Paying The Price

Forcing out prosecutors who refuse to treat police shootings as serious crimes is a significant milestone in the movement against unjustified police shootings of black Americans.

Last July, Cook County State’s Attorney Anita Alvarez explained why she chose to charge police officer Dante Servin with involuntary manslaughter instead of murder for firing his gun into a crowd of people and killing 22-year old Rekia Boyd. Servin was inside a car, and fired the gun over his shoulder, claiming that he fired because he saw a man approaching him with a gun.

“He intentionally fired his weapon, yes. But is there intent to kill? I don't think he went out intending to kill anyone," Alvarez told the Chicago Tribune. "He was reckless, shooting off his shoulder into a crowd of people." Servin was set free after the judge angrily said that the entire case had been wrongfully charged.

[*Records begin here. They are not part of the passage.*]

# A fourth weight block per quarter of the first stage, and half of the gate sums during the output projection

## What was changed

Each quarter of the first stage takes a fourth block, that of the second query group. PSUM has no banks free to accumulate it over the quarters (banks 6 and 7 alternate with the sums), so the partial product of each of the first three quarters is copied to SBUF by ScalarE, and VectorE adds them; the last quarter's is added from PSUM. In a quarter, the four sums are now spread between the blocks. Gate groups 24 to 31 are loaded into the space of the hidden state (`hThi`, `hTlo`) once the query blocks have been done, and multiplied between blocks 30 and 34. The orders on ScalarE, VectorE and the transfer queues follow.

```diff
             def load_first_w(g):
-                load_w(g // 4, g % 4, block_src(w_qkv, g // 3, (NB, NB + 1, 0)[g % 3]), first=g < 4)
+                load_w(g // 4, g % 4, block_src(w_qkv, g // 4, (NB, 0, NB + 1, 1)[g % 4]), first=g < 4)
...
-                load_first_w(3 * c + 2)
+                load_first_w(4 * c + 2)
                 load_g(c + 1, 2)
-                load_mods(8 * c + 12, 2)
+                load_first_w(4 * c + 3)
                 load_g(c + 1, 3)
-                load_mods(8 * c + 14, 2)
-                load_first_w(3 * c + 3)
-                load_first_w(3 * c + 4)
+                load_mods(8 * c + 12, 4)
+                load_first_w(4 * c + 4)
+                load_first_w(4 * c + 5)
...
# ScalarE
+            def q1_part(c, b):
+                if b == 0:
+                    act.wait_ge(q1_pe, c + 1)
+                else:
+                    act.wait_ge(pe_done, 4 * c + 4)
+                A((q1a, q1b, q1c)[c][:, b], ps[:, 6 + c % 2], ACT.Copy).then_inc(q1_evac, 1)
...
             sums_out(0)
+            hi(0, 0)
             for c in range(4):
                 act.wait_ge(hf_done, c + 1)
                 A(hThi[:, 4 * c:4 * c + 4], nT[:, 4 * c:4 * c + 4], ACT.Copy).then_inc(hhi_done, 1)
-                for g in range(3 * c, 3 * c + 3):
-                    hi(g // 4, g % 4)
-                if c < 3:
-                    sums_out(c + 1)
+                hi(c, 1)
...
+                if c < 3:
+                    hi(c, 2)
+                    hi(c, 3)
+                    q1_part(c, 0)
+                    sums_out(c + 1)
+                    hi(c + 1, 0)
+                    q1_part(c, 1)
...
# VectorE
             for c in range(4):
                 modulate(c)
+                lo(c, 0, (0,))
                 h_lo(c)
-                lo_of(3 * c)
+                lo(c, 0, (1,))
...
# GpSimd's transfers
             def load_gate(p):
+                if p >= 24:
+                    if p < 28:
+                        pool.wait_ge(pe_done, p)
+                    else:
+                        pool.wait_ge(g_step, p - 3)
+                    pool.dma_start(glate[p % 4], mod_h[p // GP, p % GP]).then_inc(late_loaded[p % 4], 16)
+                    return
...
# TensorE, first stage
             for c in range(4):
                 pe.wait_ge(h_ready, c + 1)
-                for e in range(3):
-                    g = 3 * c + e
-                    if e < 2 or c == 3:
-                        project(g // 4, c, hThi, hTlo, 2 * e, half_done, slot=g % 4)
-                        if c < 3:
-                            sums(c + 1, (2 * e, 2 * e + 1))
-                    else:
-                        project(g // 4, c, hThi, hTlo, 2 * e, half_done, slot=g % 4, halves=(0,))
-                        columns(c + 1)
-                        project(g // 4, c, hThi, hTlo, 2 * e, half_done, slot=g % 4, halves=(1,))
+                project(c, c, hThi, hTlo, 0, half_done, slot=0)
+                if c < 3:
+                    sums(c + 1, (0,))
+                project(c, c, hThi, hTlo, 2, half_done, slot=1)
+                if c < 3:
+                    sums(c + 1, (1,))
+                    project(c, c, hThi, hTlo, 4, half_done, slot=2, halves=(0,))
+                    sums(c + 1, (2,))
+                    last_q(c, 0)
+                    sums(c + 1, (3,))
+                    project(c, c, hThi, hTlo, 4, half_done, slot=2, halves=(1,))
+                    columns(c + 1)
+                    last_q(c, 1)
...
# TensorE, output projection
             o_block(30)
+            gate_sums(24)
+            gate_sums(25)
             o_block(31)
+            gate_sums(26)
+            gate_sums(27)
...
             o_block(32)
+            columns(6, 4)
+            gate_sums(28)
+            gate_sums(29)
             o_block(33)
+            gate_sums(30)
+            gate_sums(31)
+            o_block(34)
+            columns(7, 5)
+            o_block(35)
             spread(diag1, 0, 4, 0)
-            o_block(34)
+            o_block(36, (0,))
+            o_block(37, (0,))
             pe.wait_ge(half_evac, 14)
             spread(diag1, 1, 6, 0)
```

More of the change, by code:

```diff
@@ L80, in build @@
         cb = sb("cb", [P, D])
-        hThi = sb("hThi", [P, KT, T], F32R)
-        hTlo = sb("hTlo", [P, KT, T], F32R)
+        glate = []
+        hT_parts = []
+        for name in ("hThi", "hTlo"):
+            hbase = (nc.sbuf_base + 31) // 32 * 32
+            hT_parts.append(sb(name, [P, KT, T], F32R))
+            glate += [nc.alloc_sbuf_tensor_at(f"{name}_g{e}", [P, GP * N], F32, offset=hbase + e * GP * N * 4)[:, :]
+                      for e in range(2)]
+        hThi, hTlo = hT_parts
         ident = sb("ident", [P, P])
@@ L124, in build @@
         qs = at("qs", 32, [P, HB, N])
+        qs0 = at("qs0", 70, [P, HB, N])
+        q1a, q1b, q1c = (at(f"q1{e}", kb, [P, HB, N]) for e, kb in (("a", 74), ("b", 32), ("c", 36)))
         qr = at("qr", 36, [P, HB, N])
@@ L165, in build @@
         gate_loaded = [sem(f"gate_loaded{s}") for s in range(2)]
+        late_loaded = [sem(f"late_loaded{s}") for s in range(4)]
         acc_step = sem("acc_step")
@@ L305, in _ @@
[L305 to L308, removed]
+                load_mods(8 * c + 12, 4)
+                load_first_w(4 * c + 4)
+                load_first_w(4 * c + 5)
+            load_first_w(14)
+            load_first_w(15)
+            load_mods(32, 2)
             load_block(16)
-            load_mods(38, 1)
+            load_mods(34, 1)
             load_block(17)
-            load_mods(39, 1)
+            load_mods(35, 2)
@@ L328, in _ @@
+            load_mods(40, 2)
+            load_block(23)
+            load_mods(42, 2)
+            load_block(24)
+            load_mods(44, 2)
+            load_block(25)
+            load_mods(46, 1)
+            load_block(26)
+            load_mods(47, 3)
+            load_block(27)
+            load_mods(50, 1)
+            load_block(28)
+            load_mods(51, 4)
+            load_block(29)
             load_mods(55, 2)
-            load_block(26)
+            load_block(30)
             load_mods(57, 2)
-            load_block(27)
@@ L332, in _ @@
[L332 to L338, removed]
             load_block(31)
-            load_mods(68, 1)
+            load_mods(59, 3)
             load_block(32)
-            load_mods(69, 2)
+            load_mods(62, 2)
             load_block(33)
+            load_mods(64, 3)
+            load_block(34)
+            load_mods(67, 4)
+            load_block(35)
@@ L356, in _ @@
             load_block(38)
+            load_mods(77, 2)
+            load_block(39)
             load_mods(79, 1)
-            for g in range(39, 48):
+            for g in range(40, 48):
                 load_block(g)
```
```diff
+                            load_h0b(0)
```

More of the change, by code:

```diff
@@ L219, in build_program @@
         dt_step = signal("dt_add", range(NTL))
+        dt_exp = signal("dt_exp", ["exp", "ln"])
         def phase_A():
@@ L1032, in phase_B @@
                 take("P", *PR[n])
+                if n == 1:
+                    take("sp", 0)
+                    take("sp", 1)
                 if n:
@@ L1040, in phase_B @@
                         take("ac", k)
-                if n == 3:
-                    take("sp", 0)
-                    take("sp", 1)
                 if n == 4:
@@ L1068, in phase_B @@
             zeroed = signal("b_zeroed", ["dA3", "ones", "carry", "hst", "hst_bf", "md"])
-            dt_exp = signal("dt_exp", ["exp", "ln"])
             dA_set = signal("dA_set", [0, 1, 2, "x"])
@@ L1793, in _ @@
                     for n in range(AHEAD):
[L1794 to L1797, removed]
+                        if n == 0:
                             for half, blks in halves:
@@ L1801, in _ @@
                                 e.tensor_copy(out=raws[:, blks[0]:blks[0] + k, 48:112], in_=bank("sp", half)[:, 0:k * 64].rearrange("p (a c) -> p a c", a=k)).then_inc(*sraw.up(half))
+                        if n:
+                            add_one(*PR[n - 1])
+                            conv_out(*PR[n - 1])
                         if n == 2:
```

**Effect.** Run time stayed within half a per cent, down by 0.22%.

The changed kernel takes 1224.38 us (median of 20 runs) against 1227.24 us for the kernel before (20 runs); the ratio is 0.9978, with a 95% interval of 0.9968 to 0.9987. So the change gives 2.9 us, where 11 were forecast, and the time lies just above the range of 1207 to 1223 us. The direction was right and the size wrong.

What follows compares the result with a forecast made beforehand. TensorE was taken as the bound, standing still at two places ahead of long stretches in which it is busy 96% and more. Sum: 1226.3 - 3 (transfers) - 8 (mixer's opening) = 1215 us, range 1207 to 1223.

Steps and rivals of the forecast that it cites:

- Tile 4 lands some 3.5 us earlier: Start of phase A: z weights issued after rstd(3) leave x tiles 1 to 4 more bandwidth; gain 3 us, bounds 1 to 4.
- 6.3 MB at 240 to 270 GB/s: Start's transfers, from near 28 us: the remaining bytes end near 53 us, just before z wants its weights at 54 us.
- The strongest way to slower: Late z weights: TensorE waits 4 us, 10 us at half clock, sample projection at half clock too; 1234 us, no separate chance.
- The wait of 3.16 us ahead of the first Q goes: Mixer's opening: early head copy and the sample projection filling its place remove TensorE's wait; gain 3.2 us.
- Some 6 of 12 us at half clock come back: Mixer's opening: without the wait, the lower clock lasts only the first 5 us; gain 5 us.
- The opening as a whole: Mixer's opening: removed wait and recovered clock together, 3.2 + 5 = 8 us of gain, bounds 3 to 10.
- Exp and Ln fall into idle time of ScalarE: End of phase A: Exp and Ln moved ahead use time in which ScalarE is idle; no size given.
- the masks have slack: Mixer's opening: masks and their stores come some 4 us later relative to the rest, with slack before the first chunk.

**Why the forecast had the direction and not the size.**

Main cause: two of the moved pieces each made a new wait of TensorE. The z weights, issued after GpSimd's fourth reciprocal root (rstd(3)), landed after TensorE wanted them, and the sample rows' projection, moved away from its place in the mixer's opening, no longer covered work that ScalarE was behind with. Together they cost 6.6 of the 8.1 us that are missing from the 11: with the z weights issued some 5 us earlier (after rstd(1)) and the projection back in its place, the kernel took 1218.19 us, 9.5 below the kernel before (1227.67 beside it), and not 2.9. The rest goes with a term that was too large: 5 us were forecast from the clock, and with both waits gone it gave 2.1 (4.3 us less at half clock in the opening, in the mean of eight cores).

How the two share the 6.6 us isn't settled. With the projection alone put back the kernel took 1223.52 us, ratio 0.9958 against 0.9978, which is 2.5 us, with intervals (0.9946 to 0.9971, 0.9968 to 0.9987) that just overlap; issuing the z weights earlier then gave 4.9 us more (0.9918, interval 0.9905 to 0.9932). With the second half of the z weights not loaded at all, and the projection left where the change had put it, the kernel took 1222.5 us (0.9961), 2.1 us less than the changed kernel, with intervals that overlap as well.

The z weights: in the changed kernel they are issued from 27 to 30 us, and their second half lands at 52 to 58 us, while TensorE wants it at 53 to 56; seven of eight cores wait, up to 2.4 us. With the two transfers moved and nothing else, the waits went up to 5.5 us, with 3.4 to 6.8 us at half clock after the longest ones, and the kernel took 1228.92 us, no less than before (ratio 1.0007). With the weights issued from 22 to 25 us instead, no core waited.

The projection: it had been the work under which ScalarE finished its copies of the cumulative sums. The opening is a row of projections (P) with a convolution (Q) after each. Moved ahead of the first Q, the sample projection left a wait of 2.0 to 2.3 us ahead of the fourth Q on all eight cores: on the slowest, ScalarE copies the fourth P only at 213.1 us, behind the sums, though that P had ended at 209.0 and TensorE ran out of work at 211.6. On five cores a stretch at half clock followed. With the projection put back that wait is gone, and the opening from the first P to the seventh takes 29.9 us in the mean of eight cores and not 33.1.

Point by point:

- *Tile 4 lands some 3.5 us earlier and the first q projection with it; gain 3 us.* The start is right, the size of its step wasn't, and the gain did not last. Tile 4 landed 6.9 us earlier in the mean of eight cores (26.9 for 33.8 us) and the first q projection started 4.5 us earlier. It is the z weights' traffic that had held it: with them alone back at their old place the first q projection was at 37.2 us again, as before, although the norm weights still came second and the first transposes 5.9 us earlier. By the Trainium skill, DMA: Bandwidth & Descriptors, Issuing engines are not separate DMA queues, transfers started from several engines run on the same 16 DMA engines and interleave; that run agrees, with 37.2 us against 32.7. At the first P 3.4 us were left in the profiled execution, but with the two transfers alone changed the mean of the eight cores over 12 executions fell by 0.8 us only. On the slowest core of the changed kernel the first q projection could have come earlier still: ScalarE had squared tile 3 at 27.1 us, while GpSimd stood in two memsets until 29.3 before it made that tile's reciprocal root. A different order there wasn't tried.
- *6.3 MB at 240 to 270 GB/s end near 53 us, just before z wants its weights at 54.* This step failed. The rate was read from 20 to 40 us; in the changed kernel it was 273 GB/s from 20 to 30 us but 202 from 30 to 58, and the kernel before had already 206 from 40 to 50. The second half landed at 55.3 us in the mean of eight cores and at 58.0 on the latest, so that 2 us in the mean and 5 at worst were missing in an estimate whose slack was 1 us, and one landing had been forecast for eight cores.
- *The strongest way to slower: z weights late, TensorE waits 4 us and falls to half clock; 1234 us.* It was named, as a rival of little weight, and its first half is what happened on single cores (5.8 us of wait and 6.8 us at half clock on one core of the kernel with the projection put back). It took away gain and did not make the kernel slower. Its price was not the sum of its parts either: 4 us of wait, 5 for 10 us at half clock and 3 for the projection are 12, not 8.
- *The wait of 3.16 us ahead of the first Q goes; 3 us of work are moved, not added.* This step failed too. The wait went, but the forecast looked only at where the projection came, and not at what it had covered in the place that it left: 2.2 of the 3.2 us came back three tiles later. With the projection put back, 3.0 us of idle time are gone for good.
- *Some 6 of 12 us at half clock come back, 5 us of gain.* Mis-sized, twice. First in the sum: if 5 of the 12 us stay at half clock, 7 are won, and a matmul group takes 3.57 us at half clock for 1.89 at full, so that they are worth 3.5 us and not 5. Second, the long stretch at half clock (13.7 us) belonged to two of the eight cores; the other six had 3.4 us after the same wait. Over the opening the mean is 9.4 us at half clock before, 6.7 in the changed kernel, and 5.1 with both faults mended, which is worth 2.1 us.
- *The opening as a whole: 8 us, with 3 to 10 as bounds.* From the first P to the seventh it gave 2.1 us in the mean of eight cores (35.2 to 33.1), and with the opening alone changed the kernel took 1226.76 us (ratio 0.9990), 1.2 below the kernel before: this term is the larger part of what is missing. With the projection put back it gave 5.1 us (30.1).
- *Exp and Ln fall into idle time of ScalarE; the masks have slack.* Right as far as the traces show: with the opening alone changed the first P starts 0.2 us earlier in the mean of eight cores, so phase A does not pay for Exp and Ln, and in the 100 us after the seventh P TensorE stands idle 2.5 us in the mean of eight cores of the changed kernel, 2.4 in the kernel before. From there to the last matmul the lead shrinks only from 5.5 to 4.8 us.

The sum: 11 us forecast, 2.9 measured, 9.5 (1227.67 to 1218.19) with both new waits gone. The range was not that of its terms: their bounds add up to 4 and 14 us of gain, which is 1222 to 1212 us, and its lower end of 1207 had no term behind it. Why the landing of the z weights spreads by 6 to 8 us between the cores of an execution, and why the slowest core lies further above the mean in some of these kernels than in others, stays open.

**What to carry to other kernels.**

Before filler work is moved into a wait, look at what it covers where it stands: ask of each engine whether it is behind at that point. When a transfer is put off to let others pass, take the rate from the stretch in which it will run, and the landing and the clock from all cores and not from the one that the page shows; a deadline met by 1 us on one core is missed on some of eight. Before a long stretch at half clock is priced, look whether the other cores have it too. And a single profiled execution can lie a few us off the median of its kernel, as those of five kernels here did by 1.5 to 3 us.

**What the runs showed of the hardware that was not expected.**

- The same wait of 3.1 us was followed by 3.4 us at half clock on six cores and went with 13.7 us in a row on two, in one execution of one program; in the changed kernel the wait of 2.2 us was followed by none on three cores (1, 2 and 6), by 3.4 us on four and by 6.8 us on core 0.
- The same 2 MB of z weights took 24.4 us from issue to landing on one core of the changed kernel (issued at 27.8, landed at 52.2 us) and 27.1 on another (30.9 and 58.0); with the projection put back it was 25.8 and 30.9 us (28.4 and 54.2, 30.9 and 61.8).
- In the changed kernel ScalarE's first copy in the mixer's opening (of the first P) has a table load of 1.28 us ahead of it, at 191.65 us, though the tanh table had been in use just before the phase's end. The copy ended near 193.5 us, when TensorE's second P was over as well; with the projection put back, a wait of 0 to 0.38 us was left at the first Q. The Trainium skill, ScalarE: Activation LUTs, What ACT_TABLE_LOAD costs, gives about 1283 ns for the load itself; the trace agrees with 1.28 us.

How someone could fire a gun into a crowd of people and not intend to kill anyone is as much of a mystery as why it took Alvarez nearly two years to charge Servin. Similarly, Alvarez took more than a year to charge officer Jason Van Dyke for the shooting of 17-year-old Laquan McDonald, and only then after the government was forced to release video of the shooting that showed Van Dyke firing his weapon into McDonald’s body while he was lying on the ground. According to the Daily Beast, Alvarez declined to file charges against police involved in fatal shootings more than 68 times in the last seven years.

Alvarez lost her job Tuesday night. So did Timothy McGinty, the Cuyahoga County, Ohio prosecutor who told the grand jury looking into the shooting of Tamir Rice, a 12-year-old holding a toy gun, that they shouldn’t press charges against the officers who killed him because Rice’s death was merely tragic and not criminal. Though a video showed that Rice had been shot by police moments after they arrived, with no opportunity to even follow their commands, McGinty, by his own admission, encouraged the grand jury not to indict.

“Justice would not be achieved by bringing charges that would violate the ethical canons of our profession,” McGinty said last December, “because we know these charges could not be sustained under the law in our Constitution.” The local judge who ruled there was probable cause to bring charges against the officers described McGinty’s approach to the matter as “unusual.”

Both were unseated in Democratic primary contests, perhaps the first time we’ve seen prosecutors who shield police from accountability defeated at the ballot box. In both cities, activists worked to publicize their deference to police in fatal shootings of black men. That culture of deference is national — the Washington Post found that over the past 10 years, only an average of five officers a year were indicted for shootings. According to the Post, black men made up 40 % of the unarmed men shot by police last year.

The legal standards for prosecuting an officer are very high, because police can justify the use lethal force on the mere perception of danger, even if none is present. But prosecutors are also loathe to indict officers because they have to work with them, and because police unions can sway elections with money and votes. As New York Mayor Bill de Blasio has learned, the price of even mild criticism of police can be extraordinarily dear, and until recently, there was no strong countervailing force against the political power of the police.

Which is exactly why Alvarez and McGinty’s losses may be the most significant event since protests over Michael Brown’s death in Ferguson, Missouri, two years ago. It is the first time that the political power and influence of police unions have been checked at the ballot box over the refusal of prosecutors to treat unjustified fatal police shootings as serious crimes. Local prosecutors can weather protests. They know that the federal government, even if it intervenes, will not be there forever. But their careers cannot survive the wrath of an electorate that has decided that police cannot escape the consequences of their actions simply because they wear a badge.

Because so many of these shootings happen in urban areas, the elected prosecutors are often Democrats — which means that, thanks to a more liberal primary electorate, black voters can exert more pressure on candidates than they might be able to in a general election. The Black Lives Matter movement has made voters more conscious of these incidents than ever before.

Forcing out prosecutors who refuse to charge police with crimes for fatal shootings of unarmed black men may be the best sustainable strategy of changing that national culture of impunity, where police need only say they were afraid to justify ending someone’s life. If prosecutors know they will pay a price for letting cops slide, they will be less likely to do so.